All of lore.kernel.org
 help / color / mirror / Atom feed
From: Ross Zwisler <ross.zwisler-VuQAYsv1563Yd54FQh9/CA@public.gmane.org>
To: Christoph Hellwig <hch-jcswGhMUV9g@public.gmane.org>
Cc: linux-xfs-u79uwXL29TY76Z2rM5mHXA@public.gmane.org,
	linux-fsdevel-u79uwXL29TY76Z2rM5mHXA@public.gmane.org,
	Dave Chinner <david-FqsqvQoI3Ljby3iVrkZq2A@public.gmane.org>,
	linux-nvdimm-y27Ovi1pjclAfugRpC6u6w@public.gmane.org
Subject: Re: [PATCH 06/10] dax: provide an iomap based fault handler
Date: Fri, 23 Sep 2016 15:02:37 -0600	[thread overview]
Message-ID: <20160923210237.GA23346@linux.intel.com> (raw)
In-Reply-To: <20160914070633.GA17278-jcswGhMUV9g@public.gmane.org>

On Wed, Sep 14, 2016 at 09:06:33AM +0200, Christoph Hellwig wrote:
> On Tue, Sep 13, 2016 at 09:51:26AM -0600, Ross Zwisler wrote:
> > I'm working on this right now.  I expect that most/all of the infrastructure
> > between the bh+get_block_t version and the iomap version to be shared, it'll
> > just be a matter of having a PMD version of the iomap fault handler.  This
> > should be pretty minor.
> 
> Yes, I looked at it (although I didn't do any work yet), and the work
> should be fairly easy.
> 
> > Let's see how it goes, but right now my plan is to have both - I'd like to
> > keep feature parity between ext2/ext4 and XFS, and that means having PMD
> > faults in ext4 via bh+get_block_t until they move over to iomap.
> > 
> > Regarding coordination, the PMD v2 series hasn't gotten much review so far, so
> > I'm not sure it'll go in for v4.9.  At this point I'm planning on just
> > rebasing on top of your iomap series, though if it gets taken sooner I
> > wouldn't object.
> 
> So let's do iomap first.  I've got stable ext2 support, as well as support
> for the block device, although I'm not sure what the proper testing
> protocol for that is.  I've started ext4 and read / zero was easy, but
> now I'm stuck in the convoluted mess that is the ext4 direct I/O and
> DAX path.
> 
> Maybe we should get the iomap work into 4.9 and then convert over ext4
> as well as adding PMD fault support in the next release.

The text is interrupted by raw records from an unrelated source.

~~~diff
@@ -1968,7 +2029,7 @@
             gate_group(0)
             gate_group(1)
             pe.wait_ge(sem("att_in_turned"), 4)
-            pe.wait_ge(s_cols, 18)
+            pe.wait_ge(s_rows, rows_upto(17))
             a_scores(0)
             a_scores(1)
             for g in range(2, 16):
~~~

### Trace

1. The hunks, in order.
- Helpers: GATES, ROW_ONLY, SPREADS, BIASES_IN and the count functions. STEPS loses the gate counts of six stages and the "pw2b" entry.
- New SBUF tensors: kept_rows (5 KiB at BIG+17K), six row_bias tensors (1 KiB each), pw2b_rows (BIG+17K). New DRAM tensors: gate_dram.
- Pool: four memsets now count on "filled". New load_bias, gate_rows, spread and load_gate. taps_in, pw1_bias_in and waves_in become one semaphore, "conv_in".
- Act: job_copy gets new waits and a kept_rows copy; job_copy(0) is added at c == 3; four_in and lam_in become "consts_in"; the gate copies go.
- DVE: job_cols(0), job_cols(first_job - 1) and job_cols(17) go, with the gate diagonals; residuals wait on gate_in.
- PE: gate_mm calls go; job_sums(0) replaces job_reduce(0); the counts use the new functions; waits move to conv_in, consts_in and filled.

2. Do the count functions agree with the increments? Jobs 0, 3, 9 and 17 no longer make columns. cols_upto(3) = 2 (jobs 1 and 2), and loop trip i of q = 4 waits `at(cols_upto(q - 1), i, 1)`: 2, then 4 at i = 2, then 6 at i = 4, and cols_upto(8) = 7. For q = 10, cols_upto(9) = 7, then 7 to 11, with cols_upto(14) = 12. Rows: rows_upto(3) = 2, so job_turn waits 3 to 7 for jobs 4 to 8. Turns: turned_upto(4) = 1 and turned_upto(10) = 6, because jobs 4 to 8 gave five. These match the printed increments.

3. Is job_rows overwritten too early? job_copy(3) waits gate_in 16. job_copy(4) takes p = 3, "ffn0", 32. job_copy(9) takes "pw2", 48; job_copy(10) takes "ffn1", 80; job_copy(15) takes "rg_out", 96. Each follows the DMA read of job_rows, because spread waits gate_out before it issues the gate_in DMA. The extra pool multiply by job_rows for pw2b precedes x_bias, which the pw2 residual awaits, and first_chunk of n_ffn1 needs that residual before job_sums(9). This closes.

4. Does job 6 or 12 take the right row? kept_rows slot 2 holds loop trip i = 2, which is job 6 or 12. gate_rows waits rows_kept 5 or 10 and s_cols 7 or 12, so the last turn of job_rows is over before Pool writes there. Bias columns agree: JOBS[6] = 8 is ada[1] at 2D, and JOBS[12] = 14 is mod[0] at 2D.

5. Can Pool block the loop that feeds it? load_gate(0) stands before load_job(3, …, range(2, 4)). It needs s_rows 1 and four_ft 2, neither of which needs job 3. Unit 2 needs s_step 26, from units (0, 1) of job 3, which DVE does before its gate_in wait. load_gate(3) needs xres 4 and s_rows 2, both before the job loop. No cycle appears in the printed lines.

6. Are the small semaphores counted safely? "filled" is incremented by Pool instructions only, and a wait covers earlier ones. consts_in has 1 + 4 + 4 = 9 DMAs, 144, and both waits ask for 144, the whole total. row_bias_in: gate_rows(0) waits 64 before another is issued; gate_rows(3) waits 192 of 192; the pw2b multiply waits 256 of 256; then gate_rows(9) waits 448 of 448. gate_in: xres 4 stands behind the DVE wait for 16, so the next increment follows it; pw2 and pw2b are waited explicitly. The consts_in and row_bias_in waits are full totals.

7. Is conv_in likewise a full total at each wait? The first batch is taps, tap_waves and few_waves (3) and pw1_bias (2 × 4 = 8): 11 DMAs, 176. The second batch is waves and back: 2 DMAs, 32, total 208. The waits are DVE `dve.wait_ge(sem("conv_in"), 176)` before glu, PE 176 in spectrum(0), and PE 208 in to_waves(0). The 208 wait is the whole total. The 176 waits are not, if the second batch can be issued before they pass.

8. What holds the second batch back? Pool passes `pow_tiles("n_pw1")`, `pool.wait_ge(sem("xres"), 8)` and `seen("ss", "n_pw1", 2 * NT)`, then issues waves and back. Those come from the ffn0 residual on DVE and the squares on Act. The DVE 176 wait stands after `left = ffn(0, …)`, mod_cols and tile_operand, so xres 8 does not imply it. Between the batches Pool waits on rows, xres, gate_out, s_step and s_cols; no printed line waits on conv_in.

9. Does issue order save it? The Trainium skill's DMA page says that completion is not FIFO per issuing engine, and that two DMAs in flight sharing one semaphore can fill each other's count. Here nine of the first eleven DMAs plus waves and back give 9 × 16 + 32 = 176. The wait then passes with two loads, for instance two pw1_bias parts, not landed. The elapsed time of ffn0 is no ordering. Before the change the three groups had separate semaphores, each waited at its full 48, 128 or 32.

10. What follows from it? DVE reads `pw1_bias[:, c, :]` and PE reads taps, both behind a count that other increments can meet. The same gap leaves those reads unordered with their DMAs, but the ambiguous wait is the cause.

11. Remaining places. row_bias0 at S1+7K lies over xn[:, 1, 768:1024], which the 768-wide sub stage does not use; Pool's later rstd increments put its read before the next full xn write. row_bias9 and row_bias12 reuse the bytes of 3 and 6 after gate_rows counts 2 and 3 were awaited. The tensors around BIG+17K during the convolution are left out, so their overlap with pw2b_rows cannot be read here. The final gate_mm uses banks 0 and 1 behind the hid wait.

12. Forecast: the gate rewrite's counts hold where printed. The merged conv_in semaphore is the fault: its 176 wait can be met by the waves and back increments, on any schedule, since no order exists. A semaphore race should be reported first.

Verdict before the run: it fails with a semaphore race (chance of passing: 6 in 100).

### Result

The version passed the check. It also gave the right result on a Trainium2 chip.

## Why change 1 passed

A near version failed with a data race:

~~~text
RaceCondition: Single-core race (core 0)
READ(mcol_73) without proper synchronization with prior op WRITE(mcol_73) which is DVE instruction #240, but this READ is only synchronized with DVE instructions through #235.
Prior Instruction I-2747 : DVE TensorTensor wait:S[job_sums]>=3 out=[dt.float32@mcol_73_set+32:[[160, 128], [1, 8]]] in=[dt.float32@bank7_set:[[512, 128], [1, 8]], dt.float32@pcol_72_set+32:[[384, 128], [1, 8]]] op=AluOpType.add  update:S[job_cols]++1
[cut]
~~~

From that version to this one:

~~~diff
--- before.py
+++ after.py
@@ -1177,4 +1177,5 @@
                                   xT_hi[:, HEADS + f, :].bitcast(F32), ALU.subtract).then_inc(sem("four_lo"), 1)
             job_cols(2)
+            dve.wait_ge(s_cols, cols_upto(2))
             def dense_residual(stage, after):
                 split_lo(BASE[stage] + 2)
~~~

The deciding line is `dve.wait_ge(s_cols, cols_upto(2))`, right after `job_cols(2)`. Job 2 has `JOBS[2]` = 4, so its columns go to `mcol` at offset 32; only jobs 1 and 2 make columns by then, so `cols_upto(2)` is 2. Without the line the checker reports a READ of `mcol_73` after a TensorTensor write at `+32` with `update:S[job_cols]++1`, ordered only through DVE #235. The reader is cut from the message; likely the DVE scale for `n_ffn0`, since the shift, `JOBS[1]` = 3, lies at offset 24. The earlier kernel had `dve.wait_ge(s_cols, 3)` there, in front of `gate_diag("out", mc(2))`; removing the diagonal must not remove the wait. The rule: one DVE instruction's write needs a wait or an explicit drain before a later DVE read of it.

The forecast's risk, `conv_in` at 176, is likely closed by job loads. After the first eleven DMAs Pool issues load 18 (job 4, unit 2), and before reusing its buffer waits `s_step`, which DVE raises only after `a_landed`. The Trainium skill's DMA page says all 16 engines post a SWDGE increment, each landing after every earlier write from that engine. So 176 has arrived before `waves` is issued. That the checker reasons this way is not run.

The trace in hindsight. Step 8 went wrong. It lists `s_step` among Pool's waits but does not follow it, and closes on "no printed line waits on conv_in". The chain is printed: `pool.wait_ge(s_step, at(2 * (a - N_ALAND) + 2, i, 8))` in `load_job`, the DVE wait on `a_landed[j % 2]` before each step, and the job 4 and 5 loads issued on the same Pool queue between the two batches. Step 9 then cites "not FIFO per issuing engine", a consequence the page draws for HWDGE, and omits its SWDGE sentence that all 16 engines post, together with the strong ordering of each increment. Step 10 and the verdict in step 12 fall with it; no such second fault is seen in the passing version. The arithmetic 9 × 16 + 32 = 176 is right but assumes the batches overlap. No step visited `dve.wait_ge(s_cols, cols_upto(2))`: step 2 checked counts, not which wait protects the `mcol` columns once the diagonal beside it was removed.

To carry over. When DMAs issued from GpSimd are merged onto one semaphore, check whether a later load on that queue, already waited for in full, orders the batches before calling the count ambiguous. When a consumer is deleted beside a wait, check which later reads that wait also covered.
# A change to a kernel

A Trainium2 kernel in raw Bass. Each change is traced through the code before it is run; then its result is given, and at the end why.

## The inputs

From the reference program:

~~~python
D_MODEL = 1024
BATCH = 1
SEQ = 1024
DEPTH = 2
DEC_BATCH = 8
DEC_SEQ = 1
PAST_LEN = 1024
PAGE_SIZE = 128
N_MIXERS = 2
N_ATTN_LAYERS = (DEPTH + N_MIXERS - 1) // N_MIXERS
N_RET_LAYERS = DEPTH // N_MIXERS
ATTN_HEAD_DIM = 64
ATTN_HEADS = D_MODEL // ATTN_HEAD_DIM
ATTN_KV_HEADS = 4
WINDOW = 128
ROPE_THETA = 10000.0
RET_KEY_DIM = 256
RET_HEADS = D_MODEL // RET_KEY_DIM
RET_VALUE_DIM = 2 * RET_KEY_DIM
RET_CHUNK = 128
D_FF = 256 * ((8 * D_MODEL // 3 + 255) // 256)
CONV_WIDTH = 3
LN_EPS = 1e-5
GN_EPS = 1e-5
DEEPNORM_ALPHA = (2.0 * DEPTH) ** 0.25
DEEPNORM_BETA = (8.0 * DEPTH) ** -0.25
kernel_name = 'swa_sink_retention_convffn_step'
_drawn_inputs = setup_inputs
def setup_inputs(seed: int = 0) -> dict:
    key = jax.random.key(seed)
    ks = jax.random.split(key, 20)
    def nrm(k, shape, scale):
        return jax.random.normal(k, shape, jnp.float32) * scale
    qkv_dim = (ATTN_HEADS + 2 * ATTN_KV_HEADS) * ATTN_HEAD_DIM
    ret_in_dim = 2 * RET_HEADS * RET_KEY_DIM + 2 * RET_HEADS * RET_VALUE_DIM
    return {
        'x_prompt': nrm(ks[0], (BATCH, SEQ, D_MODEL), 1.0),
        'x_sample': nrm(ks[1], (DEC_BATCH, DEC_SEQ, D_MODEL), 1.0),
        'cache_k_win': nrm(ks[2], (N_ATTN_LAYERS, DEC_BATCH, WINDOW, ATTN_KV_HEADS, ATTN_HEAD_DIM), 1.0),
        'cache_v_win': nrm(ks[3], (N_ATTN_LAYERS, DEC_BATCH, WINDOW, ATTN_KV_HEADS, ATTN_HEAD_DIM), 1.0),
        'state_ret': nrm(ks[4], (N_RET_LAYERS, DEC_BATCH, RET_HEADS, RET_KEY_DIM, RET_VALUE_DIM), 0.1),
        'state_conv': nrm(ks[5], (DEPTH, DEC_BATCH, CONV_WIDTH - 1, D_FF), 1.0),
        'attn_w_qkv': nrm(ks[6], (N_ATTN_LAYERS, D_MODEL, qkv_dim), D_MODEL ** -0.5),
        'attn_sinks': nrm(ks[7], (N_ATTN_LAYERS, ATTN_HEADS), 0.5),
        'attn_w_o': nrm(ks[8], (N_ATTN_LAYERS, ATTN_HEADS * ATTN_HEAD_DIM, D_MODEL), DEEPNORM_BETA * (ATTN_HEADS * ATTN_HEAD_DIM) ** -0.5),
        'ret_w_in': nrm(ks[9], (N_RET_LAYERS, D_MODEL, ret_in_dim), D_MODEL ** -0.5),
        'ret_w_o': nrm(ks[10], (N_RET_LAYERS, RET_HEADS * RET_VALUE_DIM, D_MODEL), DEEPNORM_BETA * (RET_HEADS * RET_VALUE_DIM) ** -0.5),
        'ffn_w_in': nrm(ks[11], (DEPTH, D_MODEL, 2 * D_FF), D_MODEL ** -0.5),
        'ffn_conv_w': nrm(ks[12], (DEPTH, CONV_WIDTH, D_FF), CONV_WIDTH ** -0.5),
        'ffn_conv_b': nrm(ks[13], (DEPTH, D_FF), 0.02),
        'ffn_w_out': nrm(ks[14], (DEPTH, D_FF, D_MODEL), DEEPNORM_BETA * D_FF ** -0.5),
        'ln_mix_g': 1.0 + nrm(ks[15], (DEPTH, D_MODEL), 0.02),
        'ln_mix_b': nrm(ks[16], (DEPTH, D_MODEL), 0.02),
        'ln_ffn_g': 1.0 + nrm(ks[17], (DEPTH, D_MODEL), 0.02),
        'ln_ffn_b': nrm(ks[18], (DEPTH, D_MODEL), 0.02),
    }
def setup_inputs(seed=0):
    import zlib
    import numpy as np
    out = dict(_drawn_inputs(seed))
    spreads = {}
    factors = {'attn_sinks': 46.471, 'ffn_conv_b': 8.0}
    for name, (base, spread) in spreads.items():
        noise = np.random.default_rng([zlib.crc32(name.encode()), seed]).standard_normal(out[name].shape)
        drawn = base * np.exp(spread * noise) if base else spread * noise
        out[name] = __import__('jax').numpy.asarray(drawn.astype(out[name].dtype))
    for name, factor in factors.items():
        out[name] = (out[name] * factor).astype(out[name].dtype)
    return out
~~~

I was doing some testing of my PMD patches, and was surprised to see that
ext4 + PMDs + generic/074 now takes 23 minutes to complete.  With ext4 and
PTEs faults this test takes ~50 seconds in the same setup, and XFS + PMDs
takes 27 seconds.

The root cause is that ext4 is using the direct I/O path for reads and writes,
and that the DIO path thinks it needs to flush dirty data from the radix tree
on each I/O.

Each read ends up writing back PMDs via:

  vfs_read()
    __vfs_read()
      new_sync_read
        generic_file_read_iter()
          filemap_write_and_wait_range()

I believe we have an analogous problem for writes.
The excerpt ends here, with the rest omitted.